_Task to complete_
Lift out, unaltered, the lines of the material below between the line holding "What follows compares" and the line holding "### Why was", counting both.
Record extracts START
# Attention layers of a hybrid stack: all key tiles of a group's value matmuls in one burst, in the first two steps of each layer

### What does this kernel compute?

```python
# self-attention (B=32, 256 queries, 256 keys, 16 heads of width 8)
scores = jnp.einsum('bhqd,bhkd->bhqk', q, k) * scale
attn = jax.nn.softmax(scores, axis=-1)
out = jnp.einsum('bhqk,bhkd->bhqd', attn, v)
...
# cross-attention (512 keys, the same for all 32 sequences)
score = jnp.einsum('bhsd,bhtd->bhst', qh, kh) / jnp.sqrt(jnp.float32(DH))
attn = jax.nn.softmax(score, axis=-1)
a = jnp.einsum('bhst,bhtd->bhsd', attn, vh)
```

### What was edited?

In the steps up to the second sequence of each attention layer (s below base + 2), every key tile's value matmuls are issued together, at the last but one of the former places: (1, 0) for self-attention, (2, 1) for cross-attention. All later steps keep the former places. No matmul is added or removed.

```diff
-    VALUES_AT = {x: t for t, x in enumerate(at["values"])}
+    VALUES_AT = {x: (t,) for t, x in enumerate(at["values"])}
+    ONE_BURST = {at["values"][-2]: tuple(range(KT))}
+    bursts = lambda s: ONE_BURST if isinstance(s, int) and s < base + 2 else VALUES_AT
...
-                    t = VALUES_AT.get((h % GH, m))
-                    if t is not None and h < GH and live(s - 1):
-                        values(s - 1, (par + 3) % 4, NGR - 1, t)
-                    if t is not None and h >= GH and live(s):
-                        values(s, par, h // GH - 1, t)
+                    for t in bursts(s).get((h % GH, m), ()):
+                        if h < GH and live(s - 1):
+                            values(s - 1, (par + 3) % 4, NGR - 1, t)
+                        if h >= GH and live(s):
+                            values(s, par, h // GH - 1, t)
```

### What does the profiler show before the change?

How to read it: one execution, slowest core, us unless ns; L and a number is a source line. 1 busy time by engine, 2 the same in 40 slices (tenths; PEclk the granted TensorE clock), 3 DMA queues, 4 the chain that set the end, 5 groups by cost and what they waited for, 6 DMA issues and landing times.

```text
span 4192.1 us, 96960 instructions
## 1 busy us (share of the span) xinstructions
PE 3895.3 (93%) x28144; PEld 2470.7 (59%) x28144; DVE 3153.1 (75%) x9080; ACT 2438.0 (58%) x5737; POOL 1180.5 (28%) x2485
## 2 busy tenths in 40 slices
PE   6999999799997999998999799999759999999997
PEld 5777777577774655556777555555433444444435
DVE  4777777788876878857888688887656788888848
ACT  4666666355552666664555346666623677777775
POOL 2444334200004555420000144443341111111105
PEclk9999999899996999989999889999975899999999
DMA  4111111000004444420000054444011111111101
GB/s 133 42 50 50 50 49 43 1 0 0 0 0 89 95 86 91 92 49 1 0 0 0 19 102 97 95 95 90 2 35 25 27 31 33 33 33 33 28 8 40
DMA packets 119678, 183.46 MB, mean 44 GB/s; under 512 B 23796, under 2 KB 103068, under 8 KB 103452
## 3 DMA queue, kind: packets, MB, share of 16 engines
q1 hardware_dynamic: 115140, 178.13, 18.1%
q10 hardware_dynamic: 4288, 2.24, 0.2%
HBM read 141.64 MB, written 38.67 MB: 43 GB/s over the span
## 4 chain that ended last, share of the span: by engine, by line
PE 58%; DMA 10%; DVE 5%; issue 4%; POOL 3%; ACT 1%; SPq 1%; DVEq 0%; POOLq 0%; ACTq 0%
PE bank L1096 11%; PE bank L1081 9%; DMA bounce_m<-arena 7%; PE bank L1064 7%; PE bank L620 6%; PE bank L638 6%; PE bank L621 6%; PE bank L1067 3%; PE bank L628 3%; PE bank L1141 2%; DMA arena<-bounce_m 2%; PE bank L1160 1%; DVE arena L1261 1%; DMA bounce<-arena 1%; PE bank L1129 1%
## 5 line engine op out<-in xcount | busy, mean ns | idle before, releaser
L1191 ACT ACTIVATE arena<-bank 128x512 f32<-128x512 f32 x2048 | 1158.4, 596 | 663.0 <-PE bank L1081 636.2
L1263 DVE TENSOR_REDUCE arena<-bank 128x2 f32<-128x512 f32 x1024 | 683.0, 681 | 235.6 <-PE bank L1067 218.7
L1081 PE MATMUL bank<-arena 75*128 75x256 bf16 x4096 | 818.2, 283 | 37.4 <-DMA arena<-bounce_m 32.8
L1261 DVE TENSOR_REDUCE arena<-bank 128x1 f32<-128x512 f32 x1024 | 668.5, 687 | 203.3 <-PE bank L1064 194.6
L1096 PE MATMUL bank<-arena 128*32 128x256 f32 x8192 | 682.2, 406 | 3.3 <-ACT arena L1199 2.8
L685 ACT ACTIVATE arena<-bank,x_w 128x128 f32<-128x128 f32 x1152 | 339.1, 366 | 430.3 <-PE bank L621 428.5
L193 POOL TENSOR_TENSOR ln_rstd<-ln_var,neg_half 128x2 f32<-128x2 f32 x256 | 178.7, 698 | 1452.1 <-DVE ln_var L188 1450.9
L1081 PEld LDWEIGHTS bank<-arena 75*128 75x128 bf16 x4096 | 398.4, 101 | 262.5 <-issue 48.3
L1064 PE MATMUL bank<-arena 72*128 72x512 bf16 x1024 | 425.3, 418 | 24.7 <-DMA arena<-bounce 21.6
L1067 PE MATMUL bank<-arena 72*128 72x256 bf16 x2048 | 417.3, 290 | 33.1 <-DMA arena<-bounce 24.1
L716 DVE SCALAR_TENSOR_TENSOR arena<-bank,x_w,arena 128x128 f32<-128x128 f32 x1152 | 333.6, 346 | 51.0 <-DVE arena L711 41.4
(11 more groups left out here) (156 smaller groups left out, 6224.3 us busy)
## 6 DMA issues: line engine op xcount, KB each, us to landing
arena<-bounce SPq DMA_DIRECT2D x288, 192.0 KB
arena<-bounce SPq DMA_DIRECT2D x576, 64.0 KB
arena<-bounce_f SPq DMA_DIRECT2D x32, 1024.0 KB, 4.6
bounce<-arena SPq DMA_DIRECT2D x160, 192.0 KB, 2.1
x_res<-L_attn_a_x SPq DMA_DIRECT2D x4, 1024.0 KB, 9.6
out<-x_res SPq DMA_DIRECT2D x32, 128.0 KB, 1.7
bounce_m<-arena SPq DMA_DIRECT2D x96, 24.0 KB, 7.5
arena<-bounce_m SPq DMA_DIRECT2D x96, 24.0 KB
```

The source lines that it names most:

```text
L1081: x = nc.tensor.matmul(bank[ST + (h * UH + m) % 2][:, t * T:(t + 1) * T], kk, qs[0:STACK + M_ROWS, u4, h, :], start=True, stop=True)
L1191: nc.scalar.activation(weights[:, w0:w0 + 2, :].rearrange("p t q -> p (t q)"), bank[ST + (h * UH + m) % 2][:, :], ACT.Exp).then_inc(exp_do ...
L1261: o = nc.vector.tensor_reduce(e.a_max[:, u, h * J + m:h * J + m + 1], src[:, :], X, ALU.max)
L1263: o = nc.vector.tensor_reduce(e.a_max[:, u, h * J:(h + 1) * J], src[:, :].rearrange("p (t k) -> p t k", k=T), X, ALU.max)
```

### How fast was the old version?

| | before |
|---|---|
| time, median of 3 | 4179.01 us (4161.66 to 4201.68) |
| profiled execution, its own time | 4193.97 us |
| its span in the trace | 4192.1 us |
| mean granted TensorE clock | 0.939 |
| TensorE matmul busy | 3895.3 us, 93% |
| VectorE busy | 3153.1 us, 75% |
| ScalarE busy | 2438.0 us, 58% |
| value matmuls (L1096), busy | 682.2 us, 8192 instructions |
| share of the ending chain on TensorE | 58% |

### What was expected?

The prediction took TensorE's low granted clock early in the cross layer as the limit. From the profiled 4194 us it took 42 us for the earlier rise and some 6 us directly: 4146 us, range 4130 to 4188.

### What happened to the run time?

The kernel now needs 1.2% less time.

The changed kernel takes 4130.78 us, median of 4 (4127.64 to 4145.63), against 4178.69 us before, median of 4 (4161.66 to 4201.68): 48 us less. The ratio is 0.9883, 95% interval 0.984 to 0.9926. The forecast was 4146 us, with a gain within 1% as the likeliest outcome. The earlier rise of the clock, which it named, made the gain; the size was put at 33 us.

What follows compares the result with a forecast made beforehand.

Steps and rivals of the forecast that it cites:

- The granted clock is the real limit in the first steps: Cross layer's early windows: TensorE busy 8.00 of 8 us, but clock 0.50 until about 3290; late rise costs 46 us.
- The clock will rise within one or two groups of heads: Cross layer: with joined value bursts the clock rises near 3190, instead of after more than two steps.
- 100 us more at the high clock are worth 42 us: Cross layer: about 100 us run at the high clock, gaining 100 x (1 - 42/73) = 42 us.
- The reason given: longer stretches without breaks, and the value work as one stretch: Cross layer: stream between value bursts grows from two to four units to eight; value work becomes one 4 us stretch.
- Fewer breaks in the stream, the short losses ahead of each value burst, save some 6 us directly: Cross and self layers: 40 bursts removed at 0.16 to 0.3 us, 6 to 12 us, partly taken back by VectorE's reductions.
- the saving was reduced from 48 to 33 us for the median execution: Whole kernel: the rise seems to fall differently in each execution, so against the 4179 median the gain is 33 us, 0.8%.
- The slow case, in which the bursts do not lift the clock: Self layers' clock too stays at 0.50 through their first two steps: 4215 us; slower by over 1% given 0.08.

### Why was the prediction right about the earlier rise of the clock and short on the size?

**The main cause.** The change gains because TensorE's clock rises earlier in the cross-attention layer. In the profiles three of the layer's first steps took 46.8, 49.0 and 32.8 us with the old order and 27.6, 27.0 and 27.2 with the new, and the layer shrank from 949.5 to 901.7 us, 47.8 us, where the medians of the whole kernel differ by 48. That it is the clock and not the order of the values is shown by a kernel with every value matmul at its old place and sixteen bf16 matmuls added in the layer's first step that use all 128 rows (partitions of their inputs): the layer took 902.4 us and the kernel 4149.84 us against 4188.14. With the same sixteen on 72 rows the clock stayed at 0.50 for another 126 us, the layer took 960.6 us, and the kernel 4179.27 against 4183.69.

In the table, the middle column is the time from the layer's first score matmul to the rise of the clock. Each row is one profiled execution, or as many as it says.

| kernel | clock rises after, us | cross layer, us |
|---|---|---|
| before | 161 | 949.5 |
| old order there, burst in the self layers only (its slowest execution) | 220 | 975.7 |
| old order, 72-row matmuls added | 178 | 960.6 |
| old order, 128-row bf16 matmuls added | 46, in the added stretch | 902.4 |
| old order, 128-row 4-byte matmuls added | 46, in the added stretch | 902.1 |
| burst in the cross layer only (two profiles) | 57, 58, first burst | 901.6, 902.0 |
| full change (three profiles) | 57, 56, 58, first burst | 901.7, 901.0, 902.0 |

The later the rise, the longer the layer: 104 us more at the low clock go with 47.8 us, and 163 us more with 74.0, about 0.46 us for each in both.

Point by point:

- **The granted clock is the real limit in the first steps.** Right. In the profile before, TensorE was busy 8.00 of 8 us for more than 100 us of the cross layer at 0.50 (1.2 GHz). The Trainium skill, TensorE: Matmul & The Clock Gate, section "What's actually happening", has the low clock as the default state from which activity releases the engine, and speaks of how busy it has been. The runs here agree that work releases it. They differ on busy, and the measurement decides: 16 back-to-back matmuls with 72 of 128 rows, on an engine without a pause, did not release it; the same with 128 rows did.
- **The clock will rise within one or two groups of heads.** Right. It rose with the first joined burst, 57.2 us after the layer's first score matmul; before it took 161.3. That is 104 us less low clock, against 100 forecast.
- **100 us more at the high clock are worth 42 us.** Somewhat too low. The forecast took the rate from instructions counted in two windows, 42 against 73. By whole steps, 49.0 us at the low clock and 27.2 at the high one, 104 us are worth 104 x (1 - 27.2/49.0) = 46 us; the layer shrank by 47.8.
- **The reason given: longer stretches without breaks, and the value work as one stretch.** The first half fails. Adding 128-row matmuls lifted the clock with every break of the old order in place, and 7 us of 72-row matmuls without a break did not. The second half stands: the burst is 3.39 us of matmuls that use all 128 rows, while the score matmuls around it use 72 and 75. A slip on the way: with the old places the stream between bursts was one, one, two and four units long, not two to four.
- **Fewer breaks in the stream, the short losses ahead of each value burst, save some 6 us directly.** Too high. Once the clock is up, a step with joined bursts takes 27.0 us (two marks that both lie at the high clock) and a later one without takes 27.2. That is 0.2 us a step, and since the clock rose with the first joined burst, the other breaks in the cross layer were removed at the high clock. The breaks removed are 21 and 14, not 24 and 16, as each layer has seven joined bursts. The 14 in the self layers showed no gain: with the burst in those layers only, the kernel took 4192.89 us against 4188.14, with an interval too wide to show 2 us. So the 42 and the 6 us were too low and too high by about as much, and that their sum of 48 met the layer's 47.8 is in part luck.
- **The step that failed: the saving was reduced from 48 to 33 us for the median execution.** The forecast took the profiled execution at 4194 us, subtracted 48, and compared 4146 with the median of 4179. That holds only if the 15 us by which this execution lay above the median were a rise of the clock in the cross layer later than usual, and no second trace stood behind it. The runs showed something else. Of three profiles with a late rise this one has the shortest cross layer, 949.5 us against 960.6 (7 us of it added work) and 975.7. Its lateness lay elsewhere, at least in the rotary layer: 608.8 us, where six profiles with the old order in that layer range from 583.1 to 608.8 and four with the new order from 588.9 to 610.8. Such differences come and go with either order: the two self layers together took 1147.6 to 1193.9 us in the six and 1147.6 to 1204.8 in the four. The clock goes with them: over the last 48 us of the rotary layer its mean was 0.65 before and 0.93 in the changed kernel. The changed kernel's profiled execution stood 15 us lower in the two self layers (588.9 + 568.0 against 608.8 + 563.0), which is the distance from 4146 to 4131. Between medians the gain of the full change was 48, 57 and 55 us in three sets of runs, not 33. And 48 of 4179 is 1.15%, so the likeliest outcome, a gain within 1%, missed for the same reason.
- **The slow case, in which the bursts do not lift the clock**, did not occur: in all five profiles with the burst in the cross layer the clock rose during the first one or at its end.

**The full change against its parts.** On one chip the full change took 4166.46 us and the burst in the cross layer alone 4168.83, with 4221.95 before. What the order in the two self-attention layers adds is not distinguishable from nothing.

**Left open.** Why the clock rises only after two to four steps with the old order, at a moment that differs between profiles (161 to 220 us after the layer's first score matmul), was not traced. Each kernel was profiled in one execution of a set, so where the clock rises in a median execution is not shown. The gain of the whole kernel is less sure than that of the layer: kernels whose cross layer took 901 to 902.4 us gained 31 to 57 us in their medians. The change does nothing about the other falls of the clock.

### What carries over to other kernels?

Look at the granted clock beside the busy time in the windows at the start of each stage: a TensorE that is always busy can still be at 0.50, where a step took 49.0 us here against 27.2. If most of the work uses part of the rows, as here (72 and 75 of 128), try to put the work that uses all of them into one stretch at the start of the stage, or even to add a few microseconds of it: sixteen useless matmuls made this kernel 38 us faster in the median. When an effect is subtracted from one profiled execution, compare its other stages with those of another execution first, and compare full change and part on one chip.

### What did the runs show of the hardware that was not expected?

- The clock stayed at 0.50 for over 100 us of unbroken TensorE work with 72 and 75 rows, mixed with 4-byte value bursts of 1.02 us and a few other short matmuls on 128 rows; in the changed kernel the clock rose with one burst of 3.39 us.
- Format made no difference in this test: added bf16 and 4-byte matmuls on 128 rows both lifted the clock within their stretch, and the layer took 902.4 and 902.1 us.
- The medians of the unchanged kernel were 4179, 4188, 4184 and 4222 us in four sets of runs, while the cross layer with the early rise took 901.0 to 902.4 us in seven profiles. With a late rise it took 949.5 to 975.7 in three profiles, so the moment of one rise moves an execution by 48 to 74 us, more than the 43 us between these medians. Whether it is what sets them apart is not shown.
Record extracts END
_Result of this task_
What follows compares the result with a forecast made beforehand.

Steps and rivals of the forecast that it cites:

- The granted clock is the real limit in the first steps: Cross layer's early windows: TensorE busy 8.00 of 8 us, but clock 0.50 until about 3290; late rise costs 46 us.
- The clock will rise within one or two groups of heads: Cross layer: with joined value bursts the clock rises near 3190, instead of after more than two steps.
- 100 us more at the high clock are worth 42 us: Cross layer: about 100 us run at the high clock, gaining 100 x (1 - 42/73) = 42 us.
- The reason given: longer stretches without breaks, and the value work as one stretch: Cross layer: stream between value bursts grows from two to four units to eight; value work becomes one 4 us stretch.
- Fewer breaks in the stream, the short losses ahead of each value burst, save some 6 us directly: Cross and self layers: 40 bursts removed at 0.16 to 0.3 us, 6 to 12 us, partly taken back by VectorE's reductions.
- the saving was reduced from 48 to 33 us for the median execution: Whole kernel: the rise seems to fall differently in each execution, so against the 4179 median the gain is 33 us, 0.8%.
- The slow case, in which the bursts do not lift the clock: Self layers' clock too stays at 0.50 through their first two steps: 4215 us; slower by over 1% given 0.08.

### Why was the prediction right about the earlier rise of the clock and short on the size?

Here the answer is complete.